Things get more interesting with the appearance out of the blue of two plot devices. One is to do with the professional life of the protagonist and involves an affidavit that he is asked to produce in order to settle a dispute between some of his firm’s partners. The second plot device that saves the book’s poetic vision from a fatal case of insipidness is Hugh’s meeting a young woman named Caroline.

Before the addition of these two structural elements, the beginning of the book is a desultory series of episodes that are linked by little beyond a feeling that the hero of the book is wasting his life. This episodic section of the book is a slog to get through and I have to admit that several times during this part of proceedings I was tempted to just put the thing down without finishing it.

Things turn around soon enough, so that you get involved in drama which is given depth by some good secondary characters such as Hugh’s mother Pam who is a Legal Aid lawyer. Several other people are included but for many of these the hooks for their individual identities are not very strong, so when they are mentioned a second or third time you are sometimes at a loss as to who the author is talking about. This failing extends to the feuding partners, as well, which to me seemed like a rather unfortunate shortcoming. Hugh’s journalist friend Jim never succumbs to this weakness in characterisation, fortunately for us, and he goes on to have a pivotal role to play in the book.

Another failing that the book has is that at points it assumes the reader has an intimate knowledge of the law’s operations. When you are asked to turn your mind to the “plaintiff” and the “defendant” you are being asked to participate in the same kind of thought process that a judge or a barrister (Beasley is one of the latter) engages in on a regular basis on any working day. But it is hard on such occasions for the layperson to follow who is winning and who is losing. The ends are neatly tied up at the end of these passages, but you are frequently at a loss to know how the author managed it and when this happens you rather feel as though you have witnessed a magic trick. Better editing might have saved readers from feeling they have lost control of the material in front of them.

Once the book hits its stride at the core is Hugh’s disenchantment with life. He has a job with the country’s leading law firm but he finds his existence to be meaningless. He is involved on the side of big business against defenceless individuals and this makes him hate himself. The way that he extricates himself from this impasse constitutes the genius of this mostly entertaining book. The plot thickens by increments until, with a snap, pressure is released for Hugh, who has a tendency to try to avoid conflict that serves him well (in some cases) and that gets in the way of his happiness (in others).

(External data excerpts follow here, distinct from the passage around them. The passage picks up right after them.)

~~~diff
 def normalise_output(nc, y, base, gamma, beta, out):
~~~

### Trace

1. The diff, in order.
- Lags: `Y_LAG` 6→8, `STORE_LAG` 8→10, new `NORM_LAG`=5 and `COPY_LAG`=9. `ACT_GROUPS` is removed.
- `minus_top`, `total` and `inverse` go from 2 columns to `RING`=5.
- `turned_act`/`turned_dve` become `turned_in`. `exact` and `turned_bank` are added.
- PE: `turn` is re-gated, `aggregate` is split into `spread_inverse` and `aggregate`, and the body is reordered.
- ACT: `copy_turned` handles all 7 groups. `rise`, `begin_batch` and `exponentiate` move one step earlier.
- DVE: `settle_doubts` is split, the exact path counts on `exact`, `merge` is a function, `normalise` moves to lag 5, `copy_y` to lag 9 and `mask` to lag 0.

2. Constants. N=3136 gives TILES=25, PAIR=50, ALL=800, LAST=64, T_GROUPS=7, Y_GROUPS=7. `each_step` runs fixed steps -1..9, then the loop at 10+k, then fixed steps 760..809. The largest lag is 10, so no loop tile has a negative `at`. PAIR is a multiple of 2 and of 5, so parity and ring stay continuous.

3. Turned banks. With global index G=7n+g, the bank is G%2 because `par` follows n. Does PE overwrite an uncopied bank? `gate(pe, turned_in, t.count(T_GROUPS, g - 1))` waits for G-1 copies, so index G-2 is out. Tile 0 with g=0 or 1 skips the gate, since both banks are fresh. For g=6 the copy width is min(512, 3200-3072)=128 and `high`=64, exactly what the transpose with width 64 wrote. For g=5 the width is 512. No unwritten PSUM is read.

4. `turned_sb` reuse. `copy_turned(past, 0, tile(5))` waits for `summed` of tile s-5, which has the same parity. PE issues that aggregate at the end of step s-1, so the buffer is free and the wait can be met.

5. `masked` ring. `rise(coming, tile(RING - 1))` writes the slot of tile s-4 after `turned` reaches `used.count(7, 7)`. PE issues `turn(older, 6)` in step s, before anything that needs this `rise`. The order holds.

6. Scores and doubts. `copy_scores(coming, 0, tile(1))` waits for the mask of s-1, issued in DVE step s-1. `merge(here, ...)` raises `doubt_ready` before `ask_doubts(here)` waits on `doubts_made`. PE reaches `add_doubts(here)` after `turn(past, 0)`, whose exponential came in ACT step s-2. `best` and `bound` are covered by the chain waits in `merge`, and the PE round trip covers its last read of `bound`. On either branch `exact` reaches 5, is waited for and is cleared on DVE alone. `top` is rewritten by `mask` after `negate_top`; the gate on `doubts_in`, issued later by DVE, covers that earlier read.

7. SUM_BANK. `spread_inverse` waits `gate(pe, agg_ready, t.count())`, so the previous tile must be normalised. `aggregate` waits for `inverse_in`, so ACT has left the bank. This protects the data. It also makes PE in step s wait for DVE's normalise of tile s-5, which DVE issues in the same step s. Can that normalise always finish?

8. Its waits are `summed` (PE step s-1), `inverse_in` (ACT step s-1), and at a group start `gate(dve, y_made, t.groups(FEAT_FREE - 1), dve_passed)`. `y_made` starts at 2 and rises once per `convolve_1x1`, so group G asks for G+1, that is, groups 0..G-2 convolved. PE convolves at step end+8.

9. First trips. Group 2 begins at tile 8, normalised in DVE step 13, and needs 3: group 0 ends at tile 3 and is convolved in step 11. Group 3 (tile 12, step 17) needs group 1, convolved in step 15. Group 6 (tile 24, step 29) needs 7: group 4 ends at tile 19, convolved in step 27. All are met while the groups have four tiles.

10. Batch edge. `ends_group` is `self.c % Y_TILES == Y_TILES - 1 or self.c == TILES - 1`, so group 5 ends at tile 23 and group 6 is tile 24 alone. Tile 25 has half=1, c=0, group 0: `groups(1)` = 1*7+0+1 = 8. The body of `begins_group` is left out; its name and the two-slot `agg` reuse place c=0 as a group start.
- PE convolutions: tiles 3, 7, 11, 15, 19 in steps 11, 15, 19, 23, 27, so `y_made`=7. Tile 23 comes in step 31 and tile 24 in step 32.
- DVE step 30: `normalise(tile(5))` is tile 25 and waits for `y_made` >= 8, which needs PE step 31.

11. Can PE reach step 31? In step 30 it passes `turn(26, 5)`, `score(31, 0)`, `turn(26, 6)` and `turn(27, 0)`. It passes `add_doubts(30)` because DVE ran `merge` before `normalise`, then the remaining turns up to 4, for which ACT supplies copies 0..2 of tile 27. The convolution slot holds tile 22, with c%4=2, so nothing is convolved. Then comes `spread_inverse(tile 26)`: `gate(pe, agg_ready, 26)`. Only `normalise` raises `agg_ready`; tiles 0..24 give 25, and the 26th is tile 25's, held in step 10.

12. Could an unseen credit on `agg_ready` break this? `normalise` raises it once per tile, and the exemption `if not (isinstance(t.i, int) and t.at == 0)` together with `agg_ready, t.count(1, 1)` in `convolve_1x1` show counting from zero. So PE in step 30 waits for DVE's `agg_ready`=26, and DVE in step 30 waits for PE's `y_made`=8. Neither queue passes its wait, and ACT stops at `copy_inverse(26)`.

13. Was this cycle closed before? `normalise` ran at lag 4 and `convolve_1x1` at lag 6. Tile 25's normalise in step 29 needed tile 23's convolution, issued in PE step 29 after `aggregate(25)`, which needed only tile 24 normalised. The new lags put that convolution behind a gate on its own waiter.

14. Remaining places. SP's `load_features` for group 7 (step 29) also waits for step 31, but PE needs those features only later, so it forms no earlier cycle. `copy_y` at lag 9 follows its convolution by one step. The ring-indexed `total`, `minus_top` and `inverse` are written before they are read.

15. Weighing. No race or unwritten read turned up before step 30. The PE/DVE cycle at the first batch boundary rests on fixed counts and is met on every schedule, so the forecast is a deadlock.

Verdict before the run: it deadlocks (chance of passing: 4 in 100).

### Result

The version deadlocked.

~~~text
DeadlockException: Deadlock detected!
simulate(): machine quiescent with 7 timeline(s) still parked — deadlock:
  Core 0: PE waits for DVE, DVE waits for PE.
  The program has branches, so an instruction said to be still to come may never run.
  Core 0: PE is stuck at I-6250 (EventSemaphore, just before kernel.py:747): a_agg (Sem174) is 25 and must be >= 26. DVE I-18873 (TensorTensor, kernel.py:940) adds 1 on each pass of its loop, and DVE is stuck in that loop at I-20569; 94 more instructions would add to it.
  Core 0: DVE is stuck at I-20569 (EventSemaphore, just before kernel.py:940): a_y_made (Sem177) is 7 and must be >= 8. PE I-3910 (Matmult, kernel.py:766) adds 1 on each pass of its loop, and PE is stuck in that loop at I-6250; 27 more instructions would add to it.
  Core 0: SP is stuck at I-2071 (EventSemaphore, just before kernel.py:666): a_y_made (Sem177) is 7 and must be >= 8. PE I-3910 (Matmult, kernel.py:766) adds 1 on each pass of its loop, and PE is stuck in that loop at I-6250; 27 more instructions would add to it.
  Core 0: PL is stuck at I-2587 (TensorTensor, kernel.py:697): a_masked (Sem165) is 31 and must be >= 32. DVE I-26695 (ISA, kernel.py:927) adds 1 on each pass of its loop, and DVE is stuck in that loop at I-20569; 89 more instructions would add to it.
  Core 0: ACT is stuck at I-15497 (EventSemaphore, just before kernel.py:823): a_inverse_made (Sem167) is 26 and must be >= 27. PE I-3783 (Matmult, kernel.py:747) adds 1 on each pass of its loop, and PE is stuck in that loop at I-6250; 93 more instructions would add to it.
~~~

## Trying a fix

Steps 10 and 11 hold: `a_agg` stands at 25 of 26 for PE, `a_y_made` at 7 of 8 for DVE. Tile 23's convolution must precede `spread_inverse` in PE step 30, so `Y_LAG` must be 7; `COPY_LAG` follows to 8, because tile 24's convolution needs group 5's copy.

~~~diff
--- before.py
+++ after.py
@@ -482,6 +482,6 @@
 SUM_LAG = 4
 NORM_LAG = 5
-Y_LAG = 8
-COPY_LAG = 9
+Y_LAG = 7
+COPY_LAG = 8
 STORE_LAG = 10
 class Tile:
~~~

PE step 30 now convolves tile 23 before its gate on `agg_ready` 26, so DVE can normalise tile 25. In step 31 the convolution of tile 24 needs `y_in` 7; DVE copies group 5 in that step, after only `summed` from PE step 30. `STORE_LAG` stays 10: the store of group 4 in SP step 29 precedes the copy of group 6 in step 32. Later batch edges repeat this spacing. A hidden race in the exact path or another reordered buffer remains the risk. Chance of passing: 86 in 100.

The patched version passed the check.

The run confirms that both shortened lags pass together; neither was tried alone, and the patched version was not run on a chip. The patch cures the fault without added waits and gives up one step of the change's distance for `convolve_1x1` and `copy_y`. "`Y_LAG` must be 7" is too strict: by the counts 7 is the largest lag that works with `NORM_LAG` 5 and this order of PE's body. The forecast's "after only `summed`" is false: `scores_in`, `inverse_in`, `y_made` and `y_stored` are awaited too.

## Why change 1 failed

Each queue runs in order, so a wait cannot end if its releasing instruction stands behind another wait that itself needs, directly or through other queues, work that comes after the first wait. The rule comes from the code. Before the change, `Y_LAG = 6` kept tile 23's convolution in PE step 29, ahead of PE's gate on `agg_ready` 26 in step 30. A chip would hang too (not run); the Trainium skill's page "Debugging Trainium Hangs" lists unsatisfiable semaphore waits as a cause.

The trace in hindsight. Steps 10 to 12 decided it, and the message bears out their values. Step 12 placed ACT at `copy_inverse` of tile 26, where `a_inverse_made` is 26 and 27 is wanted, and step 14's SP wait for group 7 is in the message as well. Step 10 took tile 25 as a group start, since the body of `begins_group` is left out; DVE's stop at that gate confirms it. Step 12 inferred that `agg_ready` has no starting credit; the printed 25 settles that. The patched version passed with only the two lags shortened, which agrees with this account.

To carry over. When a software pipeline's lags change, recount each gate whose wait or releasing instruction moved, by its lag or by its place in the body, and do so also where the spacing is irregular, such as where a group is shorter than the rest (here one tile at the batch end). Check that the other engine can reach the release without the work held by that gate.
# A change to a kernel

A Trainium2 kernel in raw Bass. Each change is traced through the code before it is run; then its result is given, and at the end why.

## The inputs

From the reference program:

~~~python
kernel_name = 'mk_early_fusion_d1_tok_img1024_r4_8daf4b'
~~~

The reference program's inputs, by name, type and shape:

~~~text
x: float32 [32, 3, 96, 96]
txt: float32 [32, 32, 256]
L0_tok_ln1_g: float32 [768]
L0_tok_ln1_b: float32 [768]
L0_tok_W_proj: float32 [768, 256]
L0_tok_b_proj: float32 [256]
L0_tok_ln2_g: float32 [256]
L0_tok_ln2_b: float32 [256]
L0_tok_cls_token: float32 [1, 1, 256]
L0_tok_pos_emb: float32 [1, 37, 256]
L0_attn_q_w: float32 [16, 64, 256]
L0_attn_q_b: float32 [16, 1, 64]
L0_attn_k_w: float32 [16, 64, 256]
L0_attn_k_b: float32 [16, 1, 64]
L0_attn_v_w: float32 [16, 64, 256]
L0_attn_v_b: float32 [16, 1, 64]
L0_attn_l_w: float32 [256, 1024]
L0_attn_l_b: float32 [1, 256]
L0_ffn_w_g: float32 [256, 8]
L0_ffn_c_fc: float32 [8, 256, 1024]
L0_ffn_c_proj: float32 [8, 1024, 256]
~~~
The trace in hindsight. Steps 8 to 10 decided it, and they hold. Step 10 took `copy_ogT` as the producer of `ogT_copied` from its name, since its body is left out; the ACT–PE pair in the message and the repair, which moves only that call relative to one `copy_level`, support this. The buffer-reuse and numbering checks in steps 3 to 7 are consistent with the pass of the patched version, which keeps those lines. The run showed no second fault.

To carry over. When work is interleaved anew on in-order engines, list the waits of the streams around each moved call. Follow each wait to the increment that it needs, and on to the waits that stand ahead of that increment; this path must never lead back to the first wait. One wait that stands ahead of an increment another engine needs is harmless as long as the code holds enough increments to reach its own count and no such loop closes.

The author’s deployment of fictional characters drawn from popular culture is, however, like Hugh’s love of the Beatles, a bit tiresome. More thought on the author’s part might have relieved the reader of some stale analogies and repetitions of a single theme. As for high culture, Polonius wasn’t stabbed while he was in a cupboard. It’s not a major error but it sort of emblematises something about Beasley’s attitude to his literary referents. Close enough seems to be good enough.

This is a strong Sydney book, drawing on notable locations for their particular significations and for the sort of colour that helps to give life to a work of fiction. The southern, low-rent part of the city is where the law firm Hugh worked for straight out of university is located. One day he meets with a witness on a boat on the harbour and is forced to change out of his suit and into a pair of too-large bathing trunks. There are topless women bathing and bubbling glasses of Krug. There is a scene at Royal Randwick Race Course that suggests Hugh’s taste for wagering is shared by Beasley. And Jim and Hugh meet for drinks on several occasions in one or another of Sydney’s trendy watering holes, places young people gravitate to after work every Friday night to wind down after a week spent in the office.

Then there is the concrete-and-glass tower in which Hugh’s firm has its offices, a building that is something like a panopticon, with rooms facing each of the cardinal points: east, north, west, and south.